USD/JPY: BOJ not giving up on abolishing negative interest rate policy despite obvious risks

David Scutt 125
By :  ,  Market Analyst
  • USD/JPY has fallen 5 big figures from the recent highs on the back of narrowing yield differentials between the United States and Japan
  • BOJ Governor Ueda continues to talk up the prospect of abandoning negative interest rates, despite obvious macro risks
  • Movements in USD/JPY are likely to be driven by changes to the US rate outlook, rather than Japan’s

Bank of Japan (BOJ) Governor Kazuo Ueda is not giving up on normalising monetary policy despite significant uncertainty over the outlook for the Japanese and global economies, putting USD/JPY under modest pressure on what’s been an otherwise quiet session in Asia.

Speaking in front of Japan’s parliament, Ueda said the BOJ had several options to lift interest rates out of negative territory, flagging it may keep targeting the rate it applies to cash reserves placed at the bank by financial institutions or shift to a policy targeting the overnight call rate.

"We have not made a decision yet on which interest rate to target once we end our negative interest rate policy," he said.

The choice of wording – “once”, not “if” – suggests the BOJ remains committed to normalising policy, most likely around the start of the fiscal year in April. But with markets bringing forward the expected timing and scale of rate cuts from other major central banks, such a move would be incredibly risky, creating a scenario that could send the Japanese yen sharply higher against currencies of its major trading partners.

The risk of policy error and stronger JPY

For a bank attempting to foster inflationary pressures by growing the economy sufficiently to boost wage demands, such an outcome would be suboptimal. Japan’s economy is struggling even with ultra-easy policy settings, with the boost from exported inflation already fading fast both at the headline and underlying level. While some modest tightening of policy is expected next year, surely the risk is the BOJ will miss the window to lift rates.

Ueda, it seems, is not oblivious to the risks.

"The situation remains challenging, and it will become even more challenging towards the year end and next year," Ueda said.

US rate outlook to remain the driving force behind USD/JPY gyrations

Regardless of whether the BOJ attempts to normalise policy or not, the outlook for US interest rates will remain the main driving force behind fluctuations in USD/JPY, flowing through to interest rate differentials with Japan.
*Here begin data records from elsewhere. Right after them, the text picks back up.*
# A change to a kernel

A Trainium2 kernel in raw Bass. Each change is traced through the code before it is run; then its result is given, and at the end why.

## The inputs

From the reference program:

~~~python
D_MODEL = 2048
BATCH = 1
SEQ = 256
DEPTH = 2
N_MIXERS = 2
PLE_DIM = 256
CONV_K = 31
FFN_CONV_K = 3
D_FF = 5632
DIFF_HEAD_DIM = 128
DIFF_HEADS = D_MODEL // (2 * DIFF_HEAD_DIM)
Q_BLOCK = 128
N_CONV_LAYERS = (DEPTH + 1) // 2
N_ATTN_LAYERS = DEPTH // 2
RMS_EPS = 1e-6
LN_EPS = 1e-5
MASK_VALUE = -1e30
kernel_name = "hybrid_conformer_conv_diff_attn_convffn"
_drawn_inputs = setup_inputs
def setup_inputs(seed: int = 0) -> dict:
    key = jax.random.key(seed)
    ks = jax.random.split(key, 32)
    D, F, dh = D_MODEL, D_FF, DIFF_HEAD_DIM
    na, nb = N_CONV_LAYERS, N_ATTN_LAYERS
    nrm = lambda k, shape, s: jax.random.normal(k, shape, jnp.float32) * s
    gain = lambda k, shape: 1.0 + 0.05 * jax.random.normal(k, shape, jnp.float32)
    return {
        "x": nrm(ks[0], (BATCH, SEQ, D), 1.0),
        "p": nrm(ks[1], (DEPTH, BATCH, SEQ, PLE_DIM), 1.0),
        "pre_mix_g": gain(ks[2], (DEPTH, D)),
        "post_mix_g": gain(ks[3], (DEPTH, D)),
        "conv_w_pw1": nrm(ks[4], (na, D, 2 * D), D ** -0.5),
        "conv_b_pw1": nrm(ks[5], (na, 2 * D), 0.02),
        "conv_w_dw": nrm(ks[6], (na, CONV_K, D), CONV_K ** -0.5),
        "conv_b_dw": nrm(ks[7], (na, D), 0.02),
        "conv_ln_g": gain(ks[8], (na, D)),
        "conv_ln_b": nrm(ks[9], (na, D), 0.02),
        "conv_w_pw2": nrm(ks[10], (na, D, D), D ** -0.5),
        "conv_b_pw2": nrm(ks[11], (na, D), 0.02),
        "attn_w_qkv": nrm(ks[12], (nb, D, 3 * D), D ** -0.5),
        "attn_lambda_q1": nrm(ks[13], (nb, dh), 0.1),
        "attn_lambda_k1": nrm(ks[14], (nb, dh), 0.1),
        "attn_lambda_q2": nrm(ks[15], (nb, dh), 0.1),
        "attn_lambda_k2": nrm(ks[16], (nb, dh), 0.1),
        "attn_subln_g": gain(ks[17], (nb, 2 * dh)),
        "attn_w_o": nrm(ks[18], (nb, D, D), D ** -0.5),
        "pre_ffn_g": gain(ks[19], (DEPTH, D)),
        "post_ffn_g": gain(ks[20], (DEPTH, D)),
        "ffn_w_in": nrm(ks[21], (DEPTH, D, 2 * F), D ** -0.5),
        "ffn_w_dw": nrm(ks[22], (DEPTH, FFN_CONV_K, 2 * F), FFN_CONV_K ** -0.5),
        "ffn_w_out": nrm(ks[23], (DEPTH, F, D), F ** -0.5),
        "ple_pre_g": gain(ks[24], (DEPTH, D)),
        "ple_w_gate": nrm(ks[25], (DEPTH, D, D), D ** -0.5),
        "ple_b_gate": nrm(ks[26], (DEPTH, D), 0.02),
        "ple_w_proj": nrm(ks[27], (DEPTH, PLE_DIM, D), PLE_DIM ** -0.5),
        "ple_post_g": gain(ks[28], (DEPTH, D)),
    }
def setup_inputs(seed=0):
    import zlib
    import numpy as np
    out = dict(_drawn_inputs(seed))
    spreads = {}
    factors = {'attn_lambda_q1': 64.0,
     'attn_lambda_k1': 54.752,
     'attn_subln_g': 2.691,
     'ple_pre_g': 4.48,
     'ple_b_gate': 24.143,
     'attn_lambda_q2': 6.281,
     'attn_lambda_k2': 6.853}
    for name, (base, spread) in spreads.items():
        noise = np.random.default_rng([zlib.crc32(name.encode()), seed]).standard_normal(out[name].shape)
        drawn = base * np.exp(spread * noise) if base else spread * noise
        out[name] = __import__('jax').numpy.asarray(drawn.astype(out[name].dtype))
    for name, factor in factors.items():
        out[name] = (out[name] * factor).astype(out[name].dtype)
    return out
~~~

With 130 basis points of rate cuts priced into the US yield curve over 2024, that has mechanically dragged 10-year US Treasury note yields down by more than 90 basis points from the recent highs, leaving the spread over Japanese government debt of similar duration at the lowest level since August.

jpy us preads dec 7

Source; Refinitiv

US-Japan yield spreads compress sharply, weighing on USD/JPY

That compression has weighed on USD/JPY, seeing the pair fall nearly five big figures from the recent highs. But with reliable economic indicators such as the ISM non-manufacturing PMI still pointing to decent activity levels in the United States, is suggests a further compression in yield differentials may be difficult in the near-term in the absence of a hard landing for the global economy. Still, relative to where it was trading earlier this year with benchmark yield spreads around similar levels, it’s arguable there may be further downside in USD/JPY to come. In August, USD/JPY was trading in the low to mid 140s, not the 147 level it sits today.

jp y dec 7

Looking at USD/JPY on the daily, bulls and bears are battling it out for control around key uptrend support. Whoever gains the ascendency may provide insights on what trades may work better over a longer-term horizon. Right now, USD/JPY is sandwiched between horizontal support at 146.50 and the former uptrend, trading in a comparatively thin range. On the downside, a break and close below 146.50 may be the catalyst for a more meaningful leg lower, with 144.80 the first logical target. 142, with the 200-day moving average just above, may be the limit to downside in the near-term in the absence of a policy or negative economic shock. In contrast, topside levels are compressed thanks to the long period of sideways trade earlier this year – 147.50, 148.40 and 50-day moving average are the initial levels to watch.